▸ Problem details: Although the data below holds other lines too, output only those from the line with "- The strongest" up to and including the line with "- Slower: Whole", exactly as they appear.

▸ Records contained in a dataset:
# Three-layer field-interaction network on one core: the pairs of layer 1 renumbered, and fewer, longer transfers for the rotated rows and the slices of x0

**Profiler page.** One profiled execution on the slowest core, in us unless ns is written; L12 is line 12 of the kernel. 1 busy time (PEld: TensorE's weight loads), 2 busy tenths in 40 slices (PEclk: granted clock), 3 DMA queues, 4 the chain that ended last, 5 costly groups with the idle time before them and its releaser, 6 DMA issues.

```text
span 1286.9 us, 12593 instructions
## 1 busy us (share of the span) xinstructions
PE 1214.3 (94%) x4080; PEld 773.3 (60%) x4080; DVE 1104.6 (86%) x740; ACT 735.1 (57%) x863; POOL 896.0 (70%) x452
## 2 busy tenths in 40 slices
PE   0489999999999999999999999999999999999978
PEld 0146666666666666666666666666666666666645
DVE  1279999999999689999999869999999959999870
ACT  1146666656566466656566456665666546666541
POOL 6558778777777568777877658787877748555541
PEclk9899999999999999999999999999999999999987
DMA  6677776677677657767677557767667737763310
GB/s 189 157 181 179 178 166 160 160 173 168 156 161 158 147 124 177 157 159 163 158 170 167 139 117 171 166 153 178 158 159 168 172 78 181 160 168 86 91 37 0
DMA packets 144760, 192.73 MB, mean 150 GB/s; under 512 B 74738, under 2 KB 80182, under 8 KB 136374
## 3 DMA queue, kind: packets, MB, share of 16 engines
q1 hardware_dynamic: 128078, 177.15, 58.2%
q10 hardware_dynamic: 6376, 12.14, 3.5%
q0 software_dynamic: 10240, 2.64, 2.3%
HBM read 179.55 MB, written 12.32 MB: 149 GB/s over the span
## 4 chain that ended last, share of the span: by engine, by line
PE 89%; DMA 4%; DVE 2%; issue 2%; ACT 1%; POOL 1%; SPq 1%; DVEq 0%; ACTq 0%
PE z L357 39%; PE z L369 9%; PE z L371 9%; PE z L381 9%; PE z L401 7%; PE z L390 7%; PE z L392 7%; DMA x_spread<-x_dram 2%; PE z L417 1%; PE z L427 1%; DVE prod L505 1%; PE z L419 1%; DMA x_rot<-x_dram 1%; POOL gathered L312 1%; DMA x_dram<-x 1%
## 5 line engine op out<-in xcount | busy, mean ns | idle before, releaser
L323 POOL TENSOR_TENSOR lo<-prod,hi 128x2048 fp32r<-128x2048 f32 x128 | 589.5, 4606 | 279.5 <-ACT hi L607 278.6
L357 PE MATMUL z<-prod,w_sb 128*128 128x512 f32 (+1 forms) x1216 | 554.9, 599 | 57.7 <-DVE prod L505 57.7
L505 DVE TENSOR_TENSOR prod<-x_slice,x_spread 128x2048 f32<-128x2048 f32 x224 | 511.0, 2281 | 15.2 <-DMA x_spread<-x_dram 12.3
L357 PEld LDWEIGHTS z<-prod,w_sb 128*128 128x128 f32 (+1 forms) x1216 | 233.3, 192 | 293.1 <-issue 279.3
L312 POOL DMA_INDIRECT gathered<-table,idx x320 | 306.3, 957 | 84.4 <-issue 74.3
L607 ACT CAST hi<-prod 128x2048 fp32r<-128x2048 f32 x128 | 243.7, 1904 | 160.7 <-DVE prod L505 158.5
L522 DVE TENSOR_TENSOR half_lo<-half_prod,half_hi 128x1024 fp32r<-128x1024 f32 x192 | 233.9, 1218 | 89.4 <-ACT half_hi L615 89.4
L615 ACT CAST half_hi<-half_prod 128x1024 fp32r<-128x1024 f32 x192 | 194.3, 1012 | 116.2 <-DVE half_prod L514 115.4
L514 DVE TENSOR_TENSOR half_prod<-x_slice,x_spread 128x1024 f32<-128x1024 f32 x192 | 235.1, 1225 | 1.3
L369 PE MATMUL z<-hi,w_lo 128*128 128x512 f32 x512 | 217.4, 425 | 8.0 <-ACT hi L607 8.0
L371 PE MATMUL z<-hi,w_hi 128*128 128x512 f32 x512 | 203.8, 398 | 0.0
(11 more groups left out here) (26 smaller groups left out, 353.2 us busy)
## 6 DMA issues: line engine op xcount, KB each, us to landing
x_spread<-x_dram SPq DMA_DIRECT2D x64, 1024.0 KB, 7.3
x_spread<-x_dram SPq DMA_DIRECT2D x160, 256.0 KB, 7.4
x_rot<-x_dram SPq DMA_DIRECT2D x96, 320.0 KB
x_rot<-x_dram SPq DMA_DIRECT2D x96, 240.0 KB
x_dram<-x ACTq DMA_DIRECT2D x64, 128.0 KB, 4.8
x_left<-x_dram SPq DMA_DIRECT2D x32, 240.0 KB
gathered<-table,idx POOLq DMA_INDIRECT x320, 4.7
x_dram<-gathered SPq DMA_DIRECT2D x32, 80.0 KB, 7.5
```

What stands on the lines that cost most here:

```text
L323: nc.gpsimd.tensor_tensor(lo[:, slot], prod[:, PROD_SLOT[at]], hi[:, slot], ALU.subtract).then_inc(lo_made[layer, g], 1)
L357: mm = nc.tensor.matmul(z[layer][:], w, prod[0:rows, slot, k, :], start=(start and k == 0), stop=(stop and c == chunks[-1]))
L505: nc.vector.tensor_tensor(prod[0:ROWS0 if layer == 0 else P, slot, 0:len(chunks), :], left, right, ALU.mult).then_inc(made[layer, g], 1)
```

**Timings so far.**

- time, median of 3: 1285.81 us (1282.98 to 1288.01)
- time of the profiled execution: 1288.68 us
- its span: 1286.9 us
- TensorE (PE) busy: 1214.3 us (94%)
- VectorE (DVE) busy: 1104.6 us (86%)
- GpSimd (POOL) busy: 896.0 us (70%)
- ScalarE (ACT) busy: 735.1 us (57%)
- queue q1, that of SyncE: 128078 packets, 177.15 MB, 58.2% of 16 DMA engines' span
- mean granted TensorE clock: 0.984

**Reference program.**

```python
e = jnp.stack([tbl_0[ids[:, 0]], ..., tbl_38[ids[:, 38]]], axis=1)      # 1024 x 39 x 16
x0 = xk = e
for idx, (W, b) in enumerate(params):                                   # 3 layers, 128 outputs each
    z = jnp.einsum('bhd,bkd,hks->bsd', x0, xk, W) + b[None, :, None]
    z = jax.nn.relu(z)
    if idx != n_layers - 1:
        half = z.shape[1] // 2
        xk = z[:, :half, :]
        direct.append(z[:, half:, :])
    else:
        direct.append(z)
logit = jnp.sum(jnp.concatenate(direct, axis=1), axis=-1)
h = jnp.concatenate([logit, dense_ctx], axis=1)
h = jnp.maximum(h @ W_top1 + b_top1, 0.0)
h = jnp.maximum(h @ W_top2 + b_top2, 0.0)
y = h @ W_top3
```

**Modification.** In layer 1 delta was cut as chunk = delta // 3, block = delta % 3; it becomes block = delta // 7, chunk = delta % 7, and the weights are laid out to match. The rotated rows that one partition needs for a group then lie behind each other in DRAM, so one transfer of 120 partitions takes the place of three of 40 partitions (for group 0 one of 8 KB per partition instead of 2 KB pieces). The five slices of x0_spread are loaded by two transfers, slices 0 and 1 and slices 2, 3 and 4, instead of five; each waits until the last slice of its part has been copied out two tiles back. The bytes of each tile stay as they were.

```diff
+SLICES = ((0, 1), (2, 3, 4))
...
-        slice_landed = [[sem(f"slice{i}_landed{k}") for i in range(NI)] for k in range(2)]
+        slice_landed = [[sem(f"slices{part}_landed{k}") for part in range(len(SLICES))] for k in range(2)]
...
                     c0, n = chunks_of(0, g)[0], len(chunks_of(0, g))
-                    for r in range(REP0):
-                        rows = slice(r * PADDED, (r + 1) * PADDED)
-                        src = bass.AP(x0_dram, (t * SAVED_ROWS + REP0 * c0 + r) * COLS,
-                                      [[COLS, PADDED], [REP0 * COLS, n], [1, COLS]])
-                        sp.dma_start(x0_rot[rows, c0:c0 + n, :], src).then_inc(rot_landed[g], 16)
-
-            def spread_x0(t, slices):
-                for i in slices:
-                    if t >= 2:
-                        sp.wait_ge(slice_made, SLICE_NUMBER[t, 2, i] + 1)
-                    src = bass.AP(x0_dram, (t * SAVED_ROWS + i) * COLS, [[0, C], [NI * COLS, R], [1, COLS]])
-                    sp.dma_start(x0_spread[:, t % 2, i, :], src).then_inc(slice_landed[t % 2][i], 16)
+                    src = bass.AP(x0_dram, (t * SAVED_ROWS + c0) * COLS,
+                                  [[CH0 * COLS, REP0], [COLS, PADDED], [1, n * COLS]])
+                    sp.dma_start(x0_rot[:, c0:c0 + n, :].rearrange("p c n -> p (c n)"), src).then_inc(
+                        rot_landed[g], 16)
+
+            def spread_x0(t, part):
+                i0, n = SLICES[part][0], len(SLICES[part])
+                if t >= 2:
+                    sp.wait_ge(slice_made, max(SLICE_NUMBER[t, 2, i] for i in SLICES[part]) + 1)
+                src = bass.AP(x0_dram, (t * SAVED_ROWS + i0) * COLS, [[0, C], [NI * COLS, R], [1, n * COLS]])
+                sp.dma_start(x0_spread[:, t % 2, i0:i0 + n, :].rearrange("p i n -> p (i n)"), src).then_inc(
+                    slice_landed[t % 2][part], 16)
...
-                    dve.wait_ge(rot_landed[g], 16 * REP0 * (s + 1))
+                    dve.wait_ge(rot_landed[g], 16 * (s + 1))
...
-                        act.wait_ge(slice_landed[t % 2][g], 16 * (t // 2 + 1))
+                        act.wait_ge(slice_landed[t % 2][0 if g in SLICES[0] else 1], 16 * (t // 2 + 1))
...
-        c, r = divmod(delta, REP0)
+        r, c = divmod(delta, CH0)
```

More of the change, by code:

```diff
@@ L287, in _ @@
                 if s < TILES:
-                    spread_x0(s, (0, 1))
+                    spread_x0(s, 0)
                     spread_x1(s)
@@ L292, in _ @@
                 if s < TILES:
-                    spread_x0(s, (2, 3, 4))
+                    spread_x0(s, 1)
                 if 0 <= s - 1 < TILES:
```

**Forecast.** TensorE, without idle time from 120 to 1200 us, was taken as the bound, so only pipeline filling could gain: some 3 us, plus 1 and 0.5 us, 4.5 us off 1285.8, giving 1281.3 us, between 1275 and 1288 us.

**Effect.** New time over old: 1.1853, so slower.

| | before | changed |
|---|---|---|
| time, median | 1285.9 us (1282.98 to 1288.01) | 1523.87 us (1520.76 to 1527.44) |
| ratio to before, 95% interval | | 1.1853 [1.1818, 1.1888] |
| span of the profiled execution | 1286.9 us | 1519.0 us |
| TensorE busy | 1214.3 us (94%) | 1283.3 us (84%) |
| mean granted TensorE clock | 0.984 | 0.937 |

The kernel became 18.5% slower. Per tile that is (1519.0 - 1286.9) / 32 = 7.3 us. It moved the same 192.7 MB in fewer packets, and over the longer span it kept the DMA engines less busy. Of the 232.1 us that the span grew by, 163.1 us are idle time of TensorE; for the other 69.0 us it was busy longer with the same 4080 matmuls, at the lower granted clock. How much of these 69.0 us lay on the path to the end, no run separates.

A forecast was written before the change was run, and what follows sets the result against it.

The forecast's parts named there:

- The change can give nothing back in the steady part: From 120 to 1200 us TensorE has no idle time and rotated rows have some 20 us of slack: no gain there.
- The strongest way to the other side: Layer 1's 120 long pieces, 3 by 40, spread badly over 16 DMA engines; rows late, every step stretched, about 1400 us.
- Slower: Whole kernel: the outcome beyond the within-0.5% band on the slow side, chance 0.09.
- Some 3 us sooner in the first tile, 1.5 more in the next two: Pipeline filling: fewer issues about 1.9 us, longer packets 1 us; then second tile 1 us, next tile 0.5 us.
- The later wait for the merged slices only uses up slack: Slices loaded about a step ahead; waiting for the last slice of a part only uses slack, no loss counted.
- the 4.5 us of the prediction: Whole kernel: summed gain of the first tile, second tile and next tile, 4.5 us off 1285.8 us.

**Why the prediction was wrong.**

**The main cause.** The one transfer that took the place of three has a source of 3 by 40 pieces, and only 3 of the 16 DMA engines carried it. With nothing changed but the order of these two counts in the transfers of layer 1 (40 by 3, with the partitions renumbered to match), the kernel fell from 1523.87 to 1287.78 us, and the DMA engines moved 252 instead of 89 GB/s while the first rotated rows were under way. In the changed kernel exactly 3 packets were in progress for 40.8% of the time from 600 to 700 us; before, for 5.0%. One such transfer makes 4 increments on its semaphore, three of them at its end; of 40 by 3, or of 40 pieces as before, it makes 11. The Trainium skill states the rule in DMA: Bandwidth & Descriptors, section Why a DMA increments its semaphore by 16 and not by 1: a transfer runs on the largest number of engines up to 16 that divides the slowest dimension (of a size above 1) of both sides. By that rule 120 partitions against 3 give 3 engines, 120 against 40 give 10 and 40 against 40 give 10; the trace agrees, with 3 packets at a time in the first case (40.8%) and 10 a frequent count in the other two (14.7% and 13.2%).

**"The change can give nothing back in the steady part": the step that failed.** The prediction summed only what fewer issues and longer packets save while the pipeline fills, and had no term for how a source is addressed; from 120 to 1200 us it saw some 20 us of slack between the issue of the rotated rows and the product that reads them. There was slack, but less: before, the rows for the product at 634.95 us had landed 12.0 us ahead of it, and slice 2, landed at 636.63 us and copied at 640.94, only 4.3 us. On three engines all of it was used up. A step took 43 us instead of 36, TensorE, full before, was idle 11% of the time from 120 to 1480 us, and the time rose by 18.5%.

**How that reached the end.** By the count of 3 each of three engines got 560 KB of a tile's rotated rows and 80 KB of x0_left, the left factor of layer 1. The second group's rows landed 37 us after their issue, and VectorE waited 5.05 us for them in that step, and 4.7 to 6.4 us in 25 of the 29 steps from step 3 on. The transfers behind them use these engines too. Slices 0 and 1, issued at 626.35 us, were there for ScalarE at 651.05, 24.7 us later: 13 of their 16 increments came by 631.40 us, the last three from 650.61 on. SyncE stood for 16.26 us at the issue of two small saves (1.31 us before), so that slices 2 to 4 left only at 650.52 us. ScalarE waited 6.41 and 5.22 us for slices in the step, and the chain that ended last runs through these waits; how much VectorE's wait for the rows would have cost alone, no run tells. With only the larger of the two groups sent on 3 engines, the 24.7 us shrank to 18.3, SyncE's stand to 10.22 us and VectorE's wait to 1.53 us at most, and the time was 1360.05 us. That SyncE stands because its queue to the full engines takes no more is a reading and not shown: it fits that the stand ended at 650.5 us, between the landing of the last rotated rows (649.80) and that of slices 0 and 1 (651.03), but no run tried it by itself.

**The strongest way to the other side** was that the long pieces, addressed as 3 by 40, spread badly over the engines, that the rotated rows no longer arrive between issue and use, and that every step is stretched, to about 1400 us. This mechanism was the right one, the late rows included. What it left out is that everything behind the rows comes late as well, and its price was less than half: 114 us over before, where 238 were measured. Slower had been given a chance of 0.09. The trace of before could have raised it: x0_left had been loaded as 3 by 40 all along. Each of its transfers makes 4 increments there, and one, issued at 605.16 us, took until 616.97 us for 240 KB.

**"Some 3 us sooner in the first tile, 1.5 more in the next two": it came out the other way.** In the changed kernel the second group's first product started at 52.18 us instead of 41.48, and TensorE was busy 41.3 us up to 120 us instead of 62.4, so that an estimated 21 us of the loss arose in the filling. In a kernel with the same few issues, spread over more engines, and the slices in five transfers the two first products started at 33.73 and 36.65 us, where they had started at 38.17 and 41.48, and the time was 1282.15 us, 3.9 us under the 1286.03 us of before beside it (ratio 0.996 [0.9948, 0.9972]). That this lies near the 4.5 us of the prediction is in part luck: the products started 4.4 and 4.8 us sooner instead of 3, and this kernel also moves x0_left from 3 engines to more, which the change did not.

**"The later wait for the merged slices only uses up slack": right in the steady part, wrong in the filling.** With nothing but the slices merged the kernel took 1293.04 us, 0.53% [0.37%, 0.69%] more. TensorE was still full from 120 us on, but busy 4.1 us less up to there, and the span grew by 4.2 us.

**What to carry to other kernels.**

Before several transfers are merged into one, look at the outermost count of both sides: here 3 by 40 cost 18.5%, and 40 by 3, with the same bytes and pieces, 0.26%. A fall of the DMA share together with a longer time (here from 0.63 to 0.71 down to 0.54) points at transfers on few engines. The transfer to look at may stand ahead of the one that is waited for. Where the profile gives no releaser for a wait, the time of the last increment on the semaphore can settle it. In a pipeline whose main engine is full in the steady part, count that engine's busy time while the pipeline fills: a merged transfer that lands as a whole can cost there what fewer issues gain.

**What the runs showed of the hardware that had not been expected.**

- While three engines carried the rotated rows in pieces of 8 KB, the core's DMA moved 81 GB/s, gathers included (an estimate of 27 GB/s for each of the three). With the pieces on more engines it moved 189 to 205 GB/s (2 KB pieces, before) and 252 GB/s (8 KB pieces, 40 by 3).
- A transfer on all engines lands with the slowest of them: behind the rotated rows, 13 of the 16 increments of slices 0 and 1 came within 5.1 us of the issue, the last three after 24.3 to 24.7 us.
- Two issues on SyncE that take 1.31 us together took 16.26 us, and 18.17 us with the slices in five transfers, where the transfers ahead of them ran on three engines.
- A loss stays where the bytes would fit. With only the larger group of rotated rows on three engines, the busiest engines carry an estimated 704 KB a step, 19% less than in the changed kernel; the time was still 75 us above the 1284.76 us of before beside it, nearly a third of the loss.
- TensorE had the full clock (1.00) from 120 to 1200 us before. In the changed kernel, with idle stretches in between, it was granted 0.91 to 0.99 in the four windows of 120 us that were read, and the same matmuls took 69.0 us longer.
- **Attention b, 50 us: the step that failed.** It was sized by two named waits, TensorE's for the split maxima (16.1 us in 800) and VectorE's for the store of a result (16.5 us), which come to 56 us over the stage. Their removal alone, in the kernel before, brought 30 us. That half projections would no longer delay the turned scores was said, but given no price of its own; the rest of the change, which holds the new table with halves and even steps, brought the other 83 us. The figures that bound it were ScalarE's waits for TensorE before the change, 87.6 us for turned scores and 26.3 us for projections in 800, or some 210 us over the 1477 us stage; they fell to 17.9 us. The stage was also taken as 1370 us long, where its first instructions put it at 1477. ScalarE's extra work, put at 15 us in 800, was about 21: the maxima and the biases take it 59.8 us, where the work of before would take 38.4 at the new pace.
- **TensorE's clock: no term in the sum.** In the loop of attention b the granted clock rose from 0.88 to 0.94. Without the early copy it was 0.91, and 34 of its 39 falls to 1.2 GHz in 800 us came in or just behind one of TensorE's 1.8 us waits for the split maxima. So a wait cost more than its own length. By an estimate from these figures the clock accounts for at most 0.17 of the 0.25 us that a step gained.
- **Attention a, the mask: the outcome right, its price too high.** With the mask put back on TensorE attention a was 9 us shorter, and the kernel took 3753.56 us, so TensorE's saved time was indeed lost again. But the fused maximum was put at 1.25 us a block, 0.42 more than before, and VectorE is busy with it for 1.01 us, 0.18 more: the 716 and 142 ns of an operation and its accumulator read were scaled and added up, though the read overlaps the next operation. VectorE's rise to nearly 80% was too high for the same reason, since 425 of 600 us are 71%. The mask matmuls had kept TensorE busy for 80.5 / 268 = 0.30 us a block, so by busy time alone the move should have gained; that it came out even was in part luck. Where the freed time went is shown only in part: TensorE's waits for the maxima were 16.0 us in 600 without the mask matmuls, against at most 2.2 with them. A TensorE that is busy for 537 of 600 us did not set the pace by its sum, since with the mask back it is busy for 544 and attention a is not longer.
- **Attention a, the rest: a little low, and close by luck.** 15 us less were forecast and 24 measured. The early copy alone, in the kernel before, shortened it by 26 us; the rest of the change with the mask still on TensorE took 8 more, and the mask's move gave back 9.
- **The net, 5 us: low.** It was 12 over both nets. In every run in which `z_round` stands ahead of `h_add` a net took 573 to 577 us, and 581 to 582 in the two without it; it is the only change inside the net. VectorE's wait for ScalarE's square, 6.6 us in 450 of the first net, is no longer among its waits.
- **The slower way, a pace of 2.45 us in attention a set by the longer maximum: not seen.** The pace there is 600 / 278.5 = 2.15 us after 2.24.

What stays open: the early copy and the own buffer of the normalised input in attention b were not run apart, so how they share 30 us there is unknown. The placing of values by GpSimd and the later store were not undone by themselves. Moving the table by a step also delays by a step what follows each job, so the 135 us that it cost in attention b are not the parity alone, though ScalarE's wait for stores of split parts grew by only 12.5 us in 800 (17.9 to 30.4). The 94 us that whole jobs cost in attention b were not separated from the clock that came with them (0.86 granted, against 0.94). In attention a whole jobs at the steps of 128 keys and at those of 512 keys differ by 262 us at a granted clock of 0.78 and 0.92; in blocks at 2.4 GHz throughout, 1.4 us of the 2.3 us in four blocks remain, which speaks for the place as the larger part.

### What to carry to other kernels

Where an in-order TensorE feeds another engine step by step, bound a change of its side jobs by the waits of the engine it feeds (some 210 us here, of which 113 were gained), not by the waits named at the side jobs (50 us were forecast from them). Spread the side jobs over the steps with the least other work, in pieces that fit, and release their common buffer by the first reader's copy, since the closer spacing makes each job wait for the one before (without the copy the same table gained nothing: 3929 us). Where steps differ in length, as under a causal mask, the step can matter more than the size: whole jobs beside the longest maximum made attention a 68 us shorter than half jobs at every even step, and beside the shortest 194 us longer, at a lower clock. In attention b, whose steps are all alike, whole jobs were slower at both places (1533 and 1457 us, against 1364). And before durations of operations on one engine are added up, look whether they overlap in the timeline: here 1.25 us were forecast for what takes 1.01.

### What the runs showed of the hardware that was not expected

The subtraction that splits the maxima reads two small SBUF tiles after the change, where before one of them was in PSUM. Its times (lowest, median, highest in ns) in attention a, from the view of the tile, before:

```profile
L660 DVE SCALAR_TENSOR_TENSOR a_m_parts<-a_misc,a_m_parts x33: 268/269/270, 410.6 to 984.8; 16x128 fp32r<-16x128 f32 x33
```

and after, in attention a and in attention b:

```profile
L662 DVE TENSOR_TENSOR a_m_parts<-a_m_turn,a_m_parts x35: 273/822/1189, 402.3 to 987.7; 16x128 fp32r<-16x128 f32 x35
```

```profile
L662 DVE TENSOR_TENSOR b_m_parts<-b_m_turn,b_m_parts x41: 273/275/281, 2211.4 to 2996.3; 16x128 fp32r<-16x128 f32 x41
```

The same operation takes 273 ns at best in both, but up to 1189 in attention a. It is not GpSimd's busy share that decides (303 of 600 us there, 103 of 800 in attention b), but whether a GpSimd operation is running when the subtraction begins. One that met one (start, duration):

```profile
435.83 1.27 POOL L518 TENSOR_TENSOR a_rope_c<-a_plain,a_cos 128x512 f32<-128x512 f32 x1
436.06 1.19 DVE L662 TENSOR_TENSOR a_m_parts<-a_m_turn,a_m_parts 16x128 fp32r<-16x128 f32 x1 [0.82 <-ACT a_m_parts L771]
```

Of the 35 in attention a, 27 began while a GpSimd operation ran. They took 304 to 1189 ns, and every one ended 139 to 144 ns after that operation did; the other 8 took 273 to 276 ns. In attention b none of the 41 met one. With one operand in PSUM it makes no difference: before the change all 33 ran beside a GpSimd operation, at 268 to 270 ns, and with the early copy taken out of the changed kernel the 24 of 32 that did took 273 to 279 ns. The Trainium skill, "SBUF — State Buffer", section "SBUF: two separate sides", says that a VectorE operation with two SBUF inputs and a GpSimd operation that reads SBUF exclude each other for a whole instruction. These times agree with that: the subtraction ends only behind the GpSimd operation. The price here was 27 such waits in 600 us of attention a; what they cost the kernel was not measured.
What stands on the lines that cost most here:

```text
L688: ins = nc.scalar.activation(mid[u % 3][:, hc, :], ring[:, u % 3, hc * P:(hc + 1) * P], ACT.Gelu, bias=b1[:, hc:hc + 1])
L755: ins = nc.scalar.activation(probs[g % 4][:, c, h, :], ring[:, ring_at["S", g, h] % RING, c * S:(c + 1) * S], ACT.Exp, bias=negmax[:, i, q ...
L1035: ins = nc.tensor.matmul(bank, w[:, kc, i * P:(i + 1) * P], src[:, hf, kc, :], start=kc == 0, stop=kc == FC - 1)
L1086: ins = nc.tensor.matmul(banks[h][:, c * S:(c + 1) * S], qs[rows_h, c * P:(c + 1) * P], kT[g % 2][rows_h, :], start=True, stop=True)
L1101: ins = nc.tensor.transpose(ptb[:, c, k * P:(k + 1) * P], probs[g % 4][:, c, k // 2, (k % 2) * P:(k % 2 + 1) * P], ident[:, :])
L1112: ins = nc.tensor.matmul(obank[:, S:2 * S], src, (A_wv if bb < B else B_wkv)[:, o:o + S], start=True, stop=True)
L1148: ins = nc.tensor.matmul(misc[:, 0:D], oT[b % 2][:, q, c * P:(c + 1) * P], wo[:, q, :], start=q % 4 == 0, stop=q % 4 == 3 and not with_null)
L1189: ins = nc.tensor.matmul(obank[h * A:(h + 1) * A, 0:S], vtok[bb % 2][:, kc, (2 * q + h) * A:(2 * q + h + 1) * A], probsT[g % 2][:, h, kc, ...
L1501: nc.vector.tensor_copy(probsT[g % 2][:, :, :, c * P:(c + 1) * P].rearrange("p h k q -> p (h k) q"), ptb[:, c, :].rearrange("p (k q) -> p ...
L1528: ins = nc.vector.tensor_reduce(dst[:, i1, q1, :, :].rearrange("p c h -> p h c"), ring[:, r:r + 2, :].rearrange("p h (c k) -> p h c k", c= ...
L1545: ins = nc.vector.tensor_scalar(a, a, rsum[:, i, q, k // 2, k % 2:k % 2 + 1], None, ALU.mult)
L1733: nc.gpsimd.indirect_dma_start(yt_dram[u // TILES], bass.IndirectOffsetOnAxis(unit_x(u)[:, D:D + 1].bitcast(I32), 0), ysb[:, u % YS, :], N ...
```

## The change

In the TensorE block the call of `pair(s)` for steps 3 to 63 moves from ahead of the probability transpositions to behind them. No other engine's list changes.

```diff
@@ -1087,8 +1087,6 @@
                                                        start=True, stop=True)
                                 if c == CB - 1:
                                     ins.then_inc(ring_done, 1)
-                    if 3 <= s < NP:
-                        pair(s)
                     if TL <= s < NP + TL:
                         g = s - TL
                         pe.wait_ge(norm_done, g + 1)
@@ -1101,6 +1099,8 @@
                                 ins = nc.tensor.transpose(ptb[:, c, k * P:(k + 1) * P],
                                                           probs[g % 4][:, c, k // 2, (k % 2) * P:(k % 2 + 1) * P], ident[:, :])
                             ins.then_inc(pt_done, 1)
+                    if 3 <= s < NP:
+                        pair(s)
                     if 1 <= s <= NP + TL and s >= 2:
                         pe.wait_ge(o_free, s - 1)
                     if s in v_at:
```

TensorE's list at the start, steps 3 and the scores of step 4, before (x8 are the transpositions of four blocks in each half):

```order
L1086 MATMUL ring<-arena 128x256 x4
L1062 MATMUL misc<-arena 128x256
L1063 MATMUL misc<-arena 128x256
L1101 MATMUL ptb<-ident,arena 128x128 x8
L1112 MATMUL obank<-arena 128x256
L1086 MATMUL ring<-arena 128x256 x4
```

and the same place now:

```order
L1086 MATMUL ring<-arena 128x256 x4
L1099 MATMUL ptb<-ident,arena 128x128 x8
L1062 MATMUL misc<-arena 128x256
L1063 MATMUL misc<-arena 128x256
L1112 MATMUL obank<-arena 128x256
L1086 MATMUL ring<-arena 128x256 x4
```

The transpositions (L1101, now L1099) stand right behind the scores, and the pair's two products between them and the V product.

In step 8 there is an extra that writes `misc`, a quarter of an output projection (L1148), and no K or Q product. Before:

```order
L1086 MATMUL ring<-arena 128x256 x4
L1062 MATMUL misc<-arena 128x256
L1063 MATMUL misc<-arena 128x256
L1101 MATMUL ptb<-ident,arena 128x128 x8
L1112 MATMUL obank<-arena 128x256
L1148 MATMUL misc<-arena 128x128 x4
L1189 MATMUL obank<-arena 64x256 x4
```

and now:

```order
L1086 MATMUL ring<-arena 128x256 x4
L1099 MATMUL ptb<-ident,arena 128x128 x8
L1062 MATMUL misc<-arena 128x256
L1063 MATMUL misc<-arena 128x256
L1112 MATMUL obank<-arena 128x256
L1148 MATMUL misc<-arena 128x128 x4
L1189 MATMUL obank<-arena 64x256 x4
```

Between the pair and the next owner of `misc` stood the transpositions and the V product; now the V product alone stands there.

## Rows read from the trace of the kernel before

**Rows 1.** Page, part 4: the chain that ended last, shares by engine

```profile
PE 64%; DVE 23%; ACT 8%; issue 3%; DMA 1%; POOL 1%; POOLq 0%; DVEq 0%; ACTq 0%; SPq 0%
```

▸ Solution:
- The strongest way to the other side: Layer 1's 120 long pieces, 3 by 40, spread badly over 16 DMA engines; rows late, every step stretched, about 1400 us.
- Slower: Whole kernel: the outcome beyond the within-0.5% band on the slow side, chance 0.09.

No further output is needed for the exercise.